__WHAT THIS TASK INVOLVES__.
Filter the material below down to the lines with the word "maxval" and give those lines.
_____
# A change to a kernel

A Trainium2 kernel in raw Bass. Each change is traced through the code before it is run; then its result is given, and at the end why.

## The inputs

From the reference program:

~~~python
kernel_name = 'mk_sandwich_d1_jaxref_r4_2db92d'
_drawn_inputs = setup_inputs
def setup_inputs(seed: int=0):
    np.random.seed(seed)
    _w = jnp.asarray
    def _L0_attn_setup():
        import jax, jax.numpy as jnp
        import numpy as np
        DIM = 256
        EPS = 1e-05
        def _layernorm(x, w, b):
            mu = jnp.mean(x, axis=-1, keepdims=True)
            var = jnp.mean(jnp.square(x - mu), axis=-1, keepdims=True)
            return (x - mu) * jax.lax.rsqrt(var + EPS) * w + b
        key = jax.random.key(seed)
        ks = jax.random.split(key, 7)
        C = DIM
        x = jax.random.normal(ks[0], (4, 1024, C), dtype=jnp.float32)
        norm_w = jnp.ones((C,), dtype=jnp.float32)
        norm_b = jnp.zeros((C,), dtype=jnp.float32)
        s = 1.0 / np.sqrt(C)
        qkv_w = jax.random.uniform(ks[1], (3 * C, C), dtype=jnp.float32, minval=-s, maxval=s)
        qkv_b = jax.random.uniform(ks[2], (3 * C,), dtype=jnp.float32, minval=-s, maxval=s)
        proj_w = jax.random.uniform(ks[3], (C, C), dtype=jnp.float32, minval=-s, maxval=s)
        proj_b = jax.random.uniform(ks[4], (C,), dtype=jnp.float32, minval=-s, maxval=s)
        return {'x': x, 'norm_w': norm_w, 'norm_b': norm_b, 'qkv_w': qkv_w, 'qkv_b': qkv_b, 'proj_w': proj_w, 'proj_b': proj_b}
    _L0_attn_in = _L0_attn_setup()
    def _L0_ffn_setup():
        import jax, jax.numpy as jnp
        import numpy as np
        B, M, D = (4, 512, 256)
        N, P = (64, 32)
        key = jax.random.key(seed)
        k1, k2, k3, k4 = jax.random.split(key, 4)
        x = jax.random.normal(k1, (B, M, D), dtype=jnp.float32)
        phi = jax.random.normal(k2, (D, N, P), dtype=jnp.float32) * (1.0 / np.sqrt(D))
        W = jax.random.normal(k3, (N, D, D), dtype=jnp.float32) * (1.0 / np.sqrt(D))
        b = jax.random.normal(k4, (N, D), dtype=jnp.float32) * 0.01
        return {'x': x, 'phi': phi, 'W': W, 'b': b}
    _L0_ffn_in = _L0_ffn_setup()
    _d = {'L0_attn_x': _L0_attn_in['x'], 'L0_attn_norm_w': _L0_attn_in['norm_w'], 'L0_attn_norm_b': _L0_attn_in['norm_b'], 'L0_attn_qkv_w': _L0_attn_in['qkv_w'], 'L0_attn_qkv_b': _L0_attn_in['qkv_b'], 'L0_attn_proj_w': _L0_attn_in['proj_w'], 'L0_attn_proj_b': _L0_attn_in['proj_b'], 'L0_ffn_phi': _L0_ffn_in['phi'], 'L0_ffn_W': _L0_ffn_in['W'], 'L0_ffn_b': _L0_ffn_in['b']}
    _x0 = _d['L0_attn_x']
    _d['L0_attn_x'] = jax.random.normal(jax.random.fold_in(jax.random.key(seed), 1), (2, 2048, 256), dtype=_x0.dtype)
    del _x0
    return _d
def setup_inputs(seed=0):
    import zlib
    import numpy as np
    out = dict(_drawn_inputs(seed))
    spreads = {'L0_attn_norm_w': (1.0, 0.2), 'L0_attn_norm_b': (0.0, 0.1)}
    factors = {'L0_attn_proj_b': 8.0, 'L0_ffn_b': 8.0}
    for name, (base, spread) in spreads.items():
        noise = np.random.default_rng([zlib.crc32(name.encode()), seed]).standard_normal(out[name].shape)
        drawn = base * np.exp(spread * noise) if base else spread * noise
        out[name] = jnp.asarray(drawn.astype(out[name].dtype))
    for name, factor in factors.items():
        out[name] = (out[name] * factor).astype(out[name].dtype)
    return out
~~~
_____
__EXERCISE RESPONSE__.
        qkv_w = jax.random.uniform(ks[1], (3 * C, C), dtype=jnp.float32, minval=-s, maxval=s)
        qkv_b = jax.random.uniform(ks[2], (3 * C,), dtype=jnp.float32, minval=-s, maxval=s)
        proj_w = jax.random.uniform(ks[3], (C, C), dtype=jnp.float32, minval=-s, maxval=s)
        proj_b = jax.random.uniform(ks[4], (C,), dtype=jnp.float32, minval=-s, maxval=s)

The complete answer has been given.